The Hematology Department of the Amsterdam University Medical Center (location VUmc) is one of the largest Dutch treatment centers for patients suffering from hematological cancers (leukemia, lymphoma, and myeloma). The Department also conducts research into better cancer treatment, with a focus on advanced cellular immune therapy. The Department develops innovative CAR-T cell therapy and tests these in clinical trials.

Cancer is the second cause of premature death world-wide. Classic cancer treatment, focused on killing or removing cancer cells, consistis of chemotherapy, surgery, radiation, or combinations of these. While they can be very effective and in many cases are currently the standard treatment, they are all susceptible to treatment resistance and tumor recurrence, and are hampered by severe, sometimes fatal side-effects. Recently, immunotherapy, which aims at restoring the patient‘s own immune system to recognize and destroy tumours, has shown great clinical success. One form of immunotherapy is adoptive cell transfer; the transfer of immune cells into the cancer patient.

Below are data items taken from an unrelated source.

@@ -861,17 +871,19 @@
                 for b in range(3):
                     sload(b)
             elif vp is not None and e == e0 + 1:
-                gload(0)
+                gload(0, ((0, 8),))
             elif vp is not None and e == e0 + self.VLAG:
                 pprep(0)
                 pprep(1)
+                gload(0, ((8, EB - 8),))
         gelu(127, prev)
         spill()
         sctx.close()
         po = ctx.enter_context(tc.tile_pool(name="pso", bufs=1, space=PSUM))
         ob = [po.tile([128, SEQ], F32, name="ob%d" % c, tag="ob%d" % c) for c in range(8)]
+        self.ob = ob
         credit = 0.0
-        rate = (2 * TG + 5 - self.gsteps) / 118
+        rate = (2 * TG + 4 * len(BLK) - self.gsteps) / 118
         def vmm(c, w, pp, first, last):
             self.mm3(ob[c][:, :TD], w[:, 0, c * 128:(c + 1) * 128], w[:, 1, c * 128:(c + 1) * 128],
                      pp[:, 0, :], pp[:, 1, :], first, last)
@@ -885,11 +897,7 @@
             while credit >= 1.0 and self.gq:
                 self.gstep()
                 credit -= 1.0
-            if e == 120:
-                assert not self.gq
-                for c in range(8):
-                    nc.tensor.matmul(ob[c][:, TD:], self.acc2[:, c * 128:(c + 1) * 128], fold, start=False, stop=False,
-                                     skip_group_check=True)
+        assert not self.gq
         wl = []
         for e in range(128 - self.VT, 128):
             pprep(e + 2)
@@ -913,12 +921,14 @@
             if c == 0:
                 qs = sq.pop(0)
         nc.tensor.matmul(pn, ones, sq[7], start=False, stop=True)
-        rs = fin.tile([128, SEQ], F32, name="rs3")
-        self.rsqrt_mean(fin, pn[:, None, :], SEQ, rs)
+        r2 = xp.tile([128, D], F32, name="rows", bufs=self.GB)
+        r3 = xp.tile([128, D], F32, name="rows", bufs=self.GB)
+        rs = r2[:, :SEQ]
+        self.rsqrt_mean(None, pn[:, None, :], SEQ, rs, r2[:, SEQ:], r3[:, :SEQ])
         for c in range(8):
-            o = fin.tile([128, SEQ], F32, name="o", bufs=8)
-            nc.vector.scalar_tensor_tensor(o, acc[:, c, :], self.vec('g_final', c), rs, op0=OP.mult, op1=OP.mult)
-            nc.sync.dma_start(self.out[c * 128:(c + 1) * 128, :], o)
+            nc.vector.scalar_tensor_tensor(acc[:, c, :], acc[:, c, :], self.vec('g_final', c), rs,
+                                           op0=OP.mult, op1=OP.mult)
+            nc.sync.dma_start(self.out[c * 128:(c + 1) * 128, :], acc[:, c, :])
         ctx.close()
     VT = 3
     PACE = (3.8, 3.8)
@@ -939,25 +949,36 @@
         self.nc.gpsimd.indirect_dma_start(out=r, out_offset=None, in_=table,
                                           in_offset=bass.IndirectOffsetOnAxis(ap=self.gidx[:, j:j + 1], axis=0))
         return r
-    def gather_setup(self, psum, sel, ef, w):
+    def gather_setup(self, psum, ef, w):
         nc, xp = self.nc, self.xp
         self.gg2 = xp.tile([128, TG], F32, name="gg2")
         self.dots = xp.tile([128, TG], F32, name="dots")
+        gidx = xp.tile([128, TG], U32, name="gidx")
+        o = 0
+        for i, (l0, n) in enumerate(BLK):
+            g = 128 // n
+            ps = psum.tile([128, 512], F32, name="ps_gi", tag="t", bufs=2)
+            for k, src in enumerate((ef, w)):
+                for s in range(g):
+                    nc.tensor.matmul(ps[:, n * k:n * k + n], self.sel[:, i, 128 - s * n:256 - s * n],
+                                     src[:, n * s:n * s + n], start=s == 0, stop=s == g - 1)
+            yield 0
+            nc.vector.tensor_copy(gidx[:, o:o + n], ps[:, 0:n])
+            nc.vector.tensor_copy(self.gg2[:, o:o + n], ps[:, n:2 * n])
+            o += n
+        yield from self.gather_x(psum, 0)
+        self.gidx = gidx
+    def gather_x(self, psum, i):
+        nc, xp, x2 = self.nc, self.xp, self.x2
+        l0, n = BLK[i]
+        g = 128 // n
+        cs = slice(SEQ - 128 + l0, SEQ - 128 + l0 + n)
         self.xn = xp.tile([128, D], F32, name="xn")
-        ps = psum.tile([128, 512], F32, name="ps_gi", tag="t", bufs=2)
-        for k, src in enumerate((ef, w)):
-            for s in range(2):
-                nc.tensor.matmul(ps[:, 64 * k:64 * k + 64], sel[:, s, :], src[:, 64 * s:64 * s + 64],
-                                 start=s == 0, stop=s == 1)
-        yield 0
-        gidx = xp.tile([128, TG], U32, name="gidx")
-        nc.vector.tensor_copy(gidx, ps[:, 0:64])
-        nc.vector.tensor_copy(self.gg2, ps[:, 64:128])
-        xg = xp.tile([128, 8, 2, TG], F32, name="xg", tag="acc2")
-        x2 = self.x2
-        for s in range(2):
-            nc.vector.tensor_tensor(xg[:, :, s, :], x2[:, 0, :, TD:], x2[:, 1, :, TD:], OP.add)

Currently, these are usually T cells extracted from the patient, genetically modified and cultured in vitro and returned to the same patient by infusion, to act as a „living drug“. At present, the most successful genetic modification entails introduction of chimeric antigen receptors (CARs), chimeric in that they combine both antigen-binding and T cell activating functions into a single receptor. CARs give T cells novel ability to target a specific antigen present on the cell surface of the tumor cells, and upon binding cause T cell proliferation and activate a cytotoxic T cell response to destroy these targeted cancer cells. CAR-T therapy has shown tremendous clinical promise, currently over 1,000 clinical trials are in progress, and six different CAR-T products have been approved for use as cancer therapy. Limitations to CAR-T therapy include toxicity to the patient, with serious (but transient) side effects, therapy escape by the tumor downregulating the expression of the targeted surface receptor, or the limited life span of the infused CAR-T cells. For this reason, CAR optimization is receiving intense attention from research groups worldwide. Our Department has recently published a dual CAR molecule that shows increased cytoxicity and increases the efficacy time of CAR-T cells. We are currently developing this molecule into a clinically effective cell therapy. The student project includes optimization of our CAR leads, optimization of current GMP T-cell culture process, testing of patient cells for clinical prioritization, and assay development. Techniques used are DNA cloning, cell culture, virus transduction, and various molecular biology and flow cytometry assays.

The student will by supervised by the team leader and supported by four junior scientists. The student will follow a jointly agreed project proposal, but also be expected to present ideas about current and future experiments and developments. Supervision and discussions will be daily, team meetings where work-in-progress will be presented  to all group members will be weekly. The student will also participate in weekly progress meetings and journal clubs for the whole Hematology Department.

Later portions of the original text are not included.